All OHLCV (Open, High, Low, Close, Volume) data flows through the DataAdapter protocol, with ArcticAdapter as the production implementation.
Storage Architecture¶
S3 Bucket¶
Each environment has a dedicated S3 bucket following the naming convention:
For example: tradai-arcticdb-dev, tradai-arcticdb-staging, tradai-arcticdb-prod.
This is defined in the infrastructure config (infra/shared/tradai_infra_shared/config.py):
The bucket has versioning enabled and no lifecycle policy (data is retained indefinitely).
Connection String¶
ArcticDB connects to S3 using a URI of the form:
For LocalStack or MinIO development environments, the adapter switches to plain s3:// with explicit credentials and path-style addressing:
s3://<host>:<bucket>?port=4566&access=test&secret=test®ion=eu-central-1&use_virtual_addressing=false
Library¶
Within a bucket, data is organized into libraries. The default library name is ohlcv, configured via the ARCTIC_LIBRARY setting. The library is created automatically on first access (create_if_missing=True).

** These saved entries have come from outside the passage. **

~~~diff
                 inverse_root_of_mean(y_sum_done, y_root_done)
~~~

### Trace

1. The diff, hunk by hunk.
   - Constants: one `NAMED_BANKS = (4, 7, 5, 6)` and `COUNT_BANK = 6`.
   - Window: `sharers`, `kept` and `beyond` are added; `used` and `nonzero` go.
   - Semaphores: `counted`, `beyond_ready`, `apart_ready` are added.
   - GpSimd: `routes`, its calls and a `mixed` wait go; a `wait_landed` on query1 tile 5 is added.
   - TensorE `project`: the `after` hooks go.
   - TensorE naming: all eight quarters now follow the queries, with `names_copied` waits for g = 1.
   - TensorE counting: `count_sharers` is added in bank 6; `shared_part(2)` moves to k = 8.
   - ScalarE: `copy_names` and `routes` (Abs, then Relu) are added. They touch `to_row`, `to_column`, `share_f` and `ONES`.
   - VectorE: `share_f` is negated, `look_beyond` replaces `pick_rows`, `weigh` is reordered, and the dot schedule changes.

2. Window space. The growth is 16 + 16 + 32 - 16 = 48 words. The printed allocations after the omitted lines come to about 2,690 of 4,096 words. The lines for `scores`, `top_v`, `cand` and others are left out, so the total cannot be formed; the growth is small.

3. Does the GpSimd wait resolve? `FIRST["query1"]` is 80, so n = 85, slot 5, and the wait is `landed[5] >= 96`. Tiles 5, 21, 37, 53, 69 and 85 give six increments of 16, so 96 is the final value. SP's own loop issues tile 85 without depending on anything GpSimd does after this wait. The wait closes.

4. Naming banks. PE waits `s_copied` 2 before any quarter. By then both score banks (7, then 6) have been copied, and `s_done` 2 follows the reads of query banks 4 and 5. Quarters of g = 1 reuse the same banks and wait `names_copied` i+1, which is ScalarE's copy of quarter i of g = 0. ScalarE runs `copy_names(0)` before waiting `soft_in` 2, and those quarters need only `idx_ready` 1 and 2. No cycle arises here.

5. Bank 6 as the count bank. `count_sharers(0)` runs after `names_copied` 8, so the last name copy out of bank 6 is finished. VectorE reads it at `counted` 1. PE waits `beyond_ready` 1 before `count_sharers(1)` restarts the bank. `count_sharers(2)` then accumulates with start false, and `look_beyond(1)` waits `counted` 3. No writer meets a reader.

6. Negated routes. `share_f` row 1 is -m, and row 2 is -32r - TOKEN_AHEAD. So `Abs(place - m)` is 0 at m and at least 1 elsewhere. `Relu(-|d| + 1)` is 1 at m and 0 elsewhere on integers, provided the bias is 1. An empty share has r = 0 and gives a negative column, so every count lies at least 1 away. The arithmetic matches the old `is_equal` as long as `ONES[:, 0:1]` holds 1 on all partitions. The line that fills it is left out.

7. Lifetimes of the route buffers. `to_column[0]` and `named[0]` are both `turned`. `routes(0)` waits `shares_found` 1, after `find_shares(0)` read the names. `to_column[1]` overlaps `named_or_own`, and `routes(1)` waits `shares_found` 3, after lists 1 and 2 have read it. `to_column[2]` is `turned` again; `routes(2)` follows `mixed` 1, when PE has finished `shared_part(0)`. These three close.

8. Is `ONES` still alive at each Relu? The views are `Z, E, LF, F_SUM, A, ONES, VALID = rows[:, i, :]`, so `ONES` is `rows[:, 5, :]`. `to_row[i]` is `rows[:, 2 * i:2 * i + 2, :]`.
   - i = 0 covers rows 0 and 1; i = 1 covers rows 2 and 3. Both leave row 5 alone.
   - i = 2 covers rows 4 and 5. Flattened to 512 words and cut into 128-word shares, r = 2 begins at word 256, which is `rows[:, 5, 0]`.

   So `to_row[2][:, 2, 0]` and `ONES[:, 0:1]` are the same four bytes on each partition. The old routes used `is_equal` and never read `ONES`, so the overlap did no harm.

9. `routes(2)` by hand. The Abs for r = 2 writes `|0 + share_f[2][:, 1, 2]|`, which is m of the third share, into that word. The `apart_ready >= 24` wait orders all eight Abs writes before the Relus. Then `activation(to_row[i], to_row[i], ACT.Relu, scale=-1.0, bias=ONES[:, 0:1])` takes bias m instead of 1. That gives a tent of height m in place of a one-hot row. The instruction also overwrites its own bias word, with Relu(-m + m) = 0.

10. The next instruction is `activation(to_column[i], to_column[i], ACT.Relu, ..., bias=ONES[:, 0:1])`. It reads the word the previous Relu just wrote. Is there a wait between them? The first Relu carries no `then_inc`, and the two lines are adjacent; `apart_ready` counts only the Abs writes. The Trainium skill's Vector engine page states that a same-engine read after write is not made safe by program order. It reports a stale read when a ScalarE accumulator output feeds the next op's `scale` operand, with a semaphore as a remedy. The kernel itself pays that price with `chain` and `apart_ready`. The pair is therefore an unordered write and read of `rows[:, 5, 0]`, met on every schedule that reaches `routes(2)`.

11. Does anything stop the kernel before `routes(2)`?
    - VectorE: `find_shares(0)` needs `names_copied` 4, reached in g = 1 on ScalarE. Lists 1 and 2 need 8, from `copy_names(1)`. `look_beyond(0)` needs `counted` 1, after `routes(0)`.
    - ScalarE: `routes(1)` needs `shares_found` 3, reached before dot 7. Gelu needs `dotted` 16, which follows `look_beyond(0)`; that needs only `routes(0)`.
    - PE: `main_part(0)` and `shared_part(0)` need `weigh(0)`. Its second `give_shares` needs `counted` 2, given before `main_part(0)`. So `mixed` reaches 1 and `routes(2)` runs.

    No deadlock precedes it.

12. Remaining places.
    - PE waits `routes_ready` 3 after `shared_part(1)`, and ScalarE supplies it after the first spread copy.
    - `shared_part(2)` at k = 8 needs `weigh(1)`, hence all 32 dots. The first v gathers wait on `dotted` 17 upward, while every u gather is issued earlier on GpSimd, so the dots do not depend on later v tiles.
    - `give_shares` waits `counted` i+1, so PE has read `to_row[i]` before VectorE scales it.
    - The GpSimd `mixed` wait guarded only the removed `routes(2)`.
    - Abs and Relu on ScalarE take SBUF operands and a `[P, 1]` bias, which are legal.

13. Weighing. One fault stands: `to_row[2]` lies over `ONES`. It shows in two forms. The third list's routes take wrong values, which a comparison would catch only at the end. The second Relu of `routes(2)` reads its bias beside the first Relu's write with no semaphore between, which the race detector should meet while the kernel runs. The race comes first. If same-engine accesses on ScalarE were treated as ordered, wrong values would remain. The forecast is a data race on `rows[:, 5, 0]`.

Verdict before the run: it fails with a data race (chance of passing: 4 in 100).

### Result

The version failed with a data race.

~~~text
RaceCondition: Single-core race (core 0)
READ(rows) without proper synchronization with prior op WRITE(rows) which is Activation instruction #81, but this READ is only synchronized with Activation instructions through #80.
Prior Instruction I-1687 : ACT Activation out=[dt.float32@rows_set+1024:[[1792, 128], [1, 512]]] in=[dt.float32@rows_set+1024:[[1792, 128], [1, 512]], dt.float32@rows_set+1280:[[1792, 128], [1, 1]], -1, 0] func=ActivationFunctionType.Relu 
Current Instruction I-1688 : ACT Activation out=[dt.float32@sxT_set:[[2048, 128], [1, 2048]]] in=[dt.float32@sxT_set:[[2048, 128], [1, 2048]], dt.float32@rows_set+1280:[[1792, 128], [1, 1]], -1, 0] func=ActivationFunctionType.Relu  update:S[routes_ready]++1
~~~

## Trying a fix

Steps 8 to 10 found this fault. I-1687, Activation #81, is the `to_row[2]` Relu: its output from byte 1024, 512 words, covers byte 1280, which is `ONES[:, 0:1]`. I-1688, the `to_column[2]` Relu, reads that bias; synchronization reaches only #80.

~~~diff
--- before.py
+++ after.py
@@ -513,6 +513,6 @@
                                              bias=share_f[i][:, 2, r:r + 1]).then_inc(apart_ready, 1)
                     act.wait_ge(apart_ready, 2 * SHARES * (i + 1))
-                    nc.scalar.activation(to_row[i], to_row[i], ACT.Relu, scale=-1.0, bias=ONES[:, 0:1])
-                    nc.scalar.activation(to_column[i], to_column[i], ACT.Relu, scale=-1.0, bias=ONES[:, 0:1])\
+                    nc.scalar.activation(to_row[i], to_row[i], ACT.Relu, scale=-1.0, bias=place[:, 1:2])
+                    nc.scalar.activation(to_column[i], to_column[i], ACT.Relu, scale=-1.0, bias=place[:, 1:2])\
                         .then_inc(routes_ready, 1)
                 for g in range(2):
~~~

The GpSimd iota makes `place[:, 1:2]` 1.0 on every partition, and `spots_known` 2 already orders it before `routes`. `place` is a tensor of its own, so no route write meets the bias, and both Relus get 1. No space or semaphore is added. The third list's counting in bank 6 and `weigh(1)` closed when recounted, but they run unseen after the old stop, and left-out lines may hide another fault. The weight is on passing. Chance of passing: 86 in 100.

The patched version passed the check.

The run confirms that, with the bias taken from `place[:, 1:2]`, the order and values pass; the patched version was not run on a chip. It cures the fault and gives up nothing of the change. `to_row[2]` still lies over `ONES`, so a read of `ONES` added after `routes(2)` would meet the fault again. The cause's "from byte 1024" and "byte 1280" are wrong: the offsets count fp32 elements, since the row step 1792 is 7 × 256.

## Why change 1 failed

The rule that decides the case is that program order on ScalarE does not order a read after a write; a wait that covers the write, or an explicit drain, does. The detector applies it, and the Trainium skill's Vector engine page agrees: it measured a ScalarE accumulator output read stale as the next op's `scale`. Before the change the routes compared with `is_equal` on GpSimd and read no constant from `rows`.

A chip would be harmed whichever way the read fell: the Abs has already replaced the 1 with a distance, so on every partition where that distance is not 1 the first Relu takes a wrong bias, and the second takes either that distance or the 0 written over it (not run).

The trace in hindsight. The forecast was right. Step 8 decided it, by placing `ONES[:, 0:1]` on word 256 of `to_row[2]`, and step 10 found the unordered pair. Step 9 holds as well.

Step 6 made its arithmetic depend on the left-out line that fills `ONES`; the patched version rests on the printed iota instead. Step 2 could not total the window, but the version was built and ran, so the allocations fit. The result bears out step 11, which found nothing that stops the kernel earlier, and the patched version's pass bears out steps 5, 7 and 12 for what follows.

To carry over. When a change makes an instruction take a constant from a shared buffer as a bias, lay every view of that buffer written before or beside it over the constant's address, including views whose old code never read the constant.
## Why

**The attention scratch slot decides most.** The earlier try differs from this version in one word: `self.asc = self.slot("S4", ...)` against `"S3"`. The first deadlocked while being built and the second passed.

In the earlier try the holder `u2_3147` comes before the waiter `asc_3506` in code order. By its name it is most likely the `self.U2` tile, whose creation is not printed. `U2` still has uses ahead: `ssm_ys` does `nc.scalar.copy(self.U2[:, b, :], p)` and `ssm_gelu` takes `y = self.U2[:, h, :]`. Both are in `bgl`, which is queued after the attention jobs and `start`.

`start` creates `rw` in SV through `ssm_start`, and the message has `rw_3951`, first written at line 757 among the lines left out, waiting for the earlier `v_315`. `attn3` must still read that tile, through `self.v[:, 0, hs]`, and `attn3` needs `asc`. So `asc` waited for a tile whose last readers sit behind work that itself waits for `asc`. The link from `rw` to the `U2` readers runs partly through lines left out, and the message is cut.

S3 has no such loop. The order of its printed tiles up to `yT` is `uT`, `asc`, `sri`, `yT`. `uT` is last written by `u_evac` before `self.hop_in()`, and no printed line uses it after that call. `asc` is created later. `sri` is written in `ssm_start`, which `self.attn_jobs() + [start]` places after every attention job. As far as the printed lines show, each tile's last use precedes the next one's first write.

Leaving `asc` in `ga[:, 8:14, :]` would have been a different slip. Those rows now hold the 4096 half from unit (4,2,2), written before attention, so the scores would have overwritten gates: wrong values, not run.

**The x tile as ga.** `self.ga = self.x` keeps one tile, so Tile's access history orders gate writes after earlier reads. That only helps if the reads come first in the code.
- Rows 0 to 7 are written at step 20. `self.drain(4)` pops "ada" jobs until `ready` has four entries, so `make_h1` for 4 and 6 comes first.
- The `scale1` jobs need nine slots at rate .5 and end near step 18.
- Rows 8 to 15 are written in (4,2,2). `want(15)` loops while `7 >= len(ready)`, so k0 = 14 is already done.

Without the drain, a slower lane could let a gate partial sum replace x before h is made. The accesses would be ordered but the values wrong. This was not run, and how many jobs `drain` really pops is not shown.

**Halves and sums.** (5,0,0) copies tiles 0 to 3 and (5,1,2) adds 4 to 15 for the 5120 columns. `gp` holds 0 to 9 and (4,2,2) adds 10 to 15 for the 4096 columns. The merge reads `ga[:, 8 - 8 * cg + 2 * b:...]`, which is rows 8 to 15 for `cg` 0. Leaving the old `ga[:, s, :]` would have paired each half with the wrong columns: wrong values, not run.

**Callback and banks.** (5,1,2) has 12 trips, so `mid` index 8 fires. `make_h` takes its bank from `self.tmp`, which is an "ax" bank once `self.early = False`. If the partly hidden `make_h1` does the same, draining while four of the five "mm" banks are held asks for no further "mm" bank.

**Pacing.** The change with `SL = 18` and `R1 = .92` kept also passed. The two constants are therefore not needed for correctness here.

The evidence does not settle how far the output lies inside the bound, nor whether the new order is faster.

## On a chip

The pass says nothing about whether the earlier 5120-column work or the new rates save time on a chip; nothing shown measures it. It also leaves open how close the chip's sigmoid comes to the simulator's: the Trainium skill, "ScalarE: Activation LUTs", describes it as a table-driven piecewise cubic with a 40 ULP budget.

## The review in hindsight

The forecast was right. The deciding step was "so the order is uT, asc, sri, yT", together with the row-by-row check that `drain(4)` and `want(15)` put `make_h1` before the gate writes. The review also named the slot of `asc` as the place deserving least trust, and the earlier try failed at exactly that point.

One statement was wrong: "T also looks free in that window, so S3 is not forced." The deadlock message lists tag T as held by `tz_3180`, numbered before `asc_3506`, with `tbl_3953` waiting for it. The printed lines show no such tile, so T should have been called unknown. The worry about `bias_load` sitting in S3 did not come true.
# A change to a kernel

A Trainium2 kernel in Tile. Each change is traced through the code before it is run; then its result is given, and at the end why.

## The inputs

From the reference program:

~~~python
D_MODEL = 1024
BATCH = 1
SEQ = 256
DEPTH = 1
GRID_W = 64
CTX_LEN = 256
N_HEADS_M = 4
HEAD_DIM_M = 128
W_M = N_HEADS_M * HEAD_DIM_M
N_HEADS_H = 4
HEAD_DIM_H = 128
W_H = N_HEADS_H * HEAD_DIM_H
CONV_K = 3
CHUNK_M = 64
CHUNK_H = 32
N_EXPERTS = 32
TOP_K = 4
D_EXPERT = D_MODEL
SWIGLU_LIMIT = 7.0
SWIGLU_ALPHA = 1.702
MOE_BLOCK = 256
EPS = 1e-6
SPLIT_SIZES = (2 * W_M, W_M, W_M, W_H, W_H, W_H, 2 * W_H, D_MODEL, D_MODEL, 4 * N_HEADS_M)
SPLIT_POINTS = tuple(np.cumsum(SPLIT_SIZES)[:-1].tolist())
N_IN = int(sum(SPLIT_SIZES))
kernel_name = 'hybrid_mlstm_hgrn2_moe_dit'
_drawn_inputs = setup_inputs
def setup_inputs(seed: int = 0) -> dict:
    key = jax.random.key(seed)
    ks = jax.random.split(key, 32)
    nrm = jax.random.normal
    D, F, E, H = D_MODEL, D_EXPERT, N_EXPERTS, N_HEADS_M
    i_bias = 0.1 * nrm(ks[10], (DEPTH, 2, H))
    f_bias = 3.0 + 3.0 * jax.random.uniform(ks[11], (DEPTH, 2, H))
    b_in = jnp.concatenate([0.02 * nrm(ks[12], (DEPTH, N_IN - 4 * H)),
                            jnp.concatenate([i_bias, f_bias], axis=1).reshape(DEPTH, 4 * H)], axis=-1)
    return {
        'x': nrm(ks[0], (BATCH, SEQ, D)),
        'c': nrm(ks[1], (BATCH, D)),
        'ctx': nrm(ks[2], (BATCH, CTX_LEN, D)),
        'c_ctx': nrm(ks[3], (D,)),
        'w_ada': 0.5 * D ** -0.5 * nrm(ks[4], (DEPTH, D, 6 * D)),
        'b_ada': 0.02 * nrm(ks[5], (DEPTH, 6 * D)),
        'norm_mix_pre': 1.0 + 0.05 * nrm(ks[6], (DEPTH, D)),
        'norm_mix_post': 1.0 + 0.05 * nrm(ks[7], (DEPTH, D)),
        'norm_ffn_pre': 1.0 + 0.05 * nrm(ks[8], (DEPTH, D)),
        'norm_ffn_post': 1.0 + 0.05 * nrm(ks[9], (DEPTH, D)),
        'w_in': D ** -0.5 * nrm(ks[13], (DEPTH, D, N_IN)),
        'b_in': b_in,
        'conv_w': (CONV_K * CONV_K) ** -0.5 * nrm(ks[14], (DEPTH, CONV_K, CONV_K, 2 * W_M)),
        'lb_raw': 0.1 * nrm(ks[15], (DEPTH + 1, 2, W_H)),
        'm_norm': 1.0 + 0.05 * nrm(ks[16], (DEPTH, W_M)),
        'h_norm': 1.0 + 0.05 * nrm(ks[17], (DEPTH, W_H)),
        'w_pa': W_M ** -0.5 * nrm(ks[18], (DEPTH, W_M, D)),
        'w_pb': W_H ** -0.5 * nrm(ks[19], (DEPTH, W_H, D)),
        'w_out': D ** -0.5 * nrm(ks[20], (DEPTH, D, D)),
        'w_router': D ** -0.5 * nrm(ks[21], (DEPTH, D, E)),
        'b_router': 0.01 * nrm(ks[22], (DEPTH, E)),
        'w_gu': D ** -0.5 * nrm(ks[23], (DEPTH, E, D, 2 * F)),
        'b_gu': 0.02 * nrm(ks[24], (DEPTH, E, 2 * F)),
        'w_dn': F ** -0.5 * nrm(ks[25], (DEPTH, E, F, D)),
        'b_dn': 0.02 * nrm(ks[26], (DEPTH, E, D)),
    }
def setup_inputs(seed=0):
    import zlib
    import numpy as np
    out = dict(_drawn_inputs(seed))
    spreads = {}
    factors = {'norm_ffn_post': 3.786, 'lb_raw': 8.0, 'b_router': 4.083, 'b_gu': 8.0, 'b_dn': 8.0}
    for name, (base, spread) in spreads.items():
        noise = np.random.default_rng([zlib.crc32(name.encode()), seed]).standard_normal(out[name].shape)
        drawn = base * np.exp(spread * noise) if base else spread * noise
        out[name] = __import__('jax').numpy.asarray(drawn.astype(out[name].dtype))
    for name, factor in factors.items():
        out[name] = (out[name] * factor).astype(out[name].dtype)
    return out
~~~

Library names are normalized to lowercase by the settings validator.
Data Schema¶
Each symbol is stored as a separate ArcticDB symbol entry. The DataFrame for each symbol has the following structure:
| Column | Dtype | Description |
|---|---|---|
date | datetime | Candle timestamp (UTC, used as DataFrame index) |
open | float64 | Opening price |
high | float64 | Highest price in the period |
low | float64 | Lowest price in the period |
close | float64 | Closing price |
volume | float64 | Trading volume |
Index column
When stored in ArcticDB, the date column becomes the DataFrame index. On read, it is reset back to a regular column before being wrapped in OHLCVData.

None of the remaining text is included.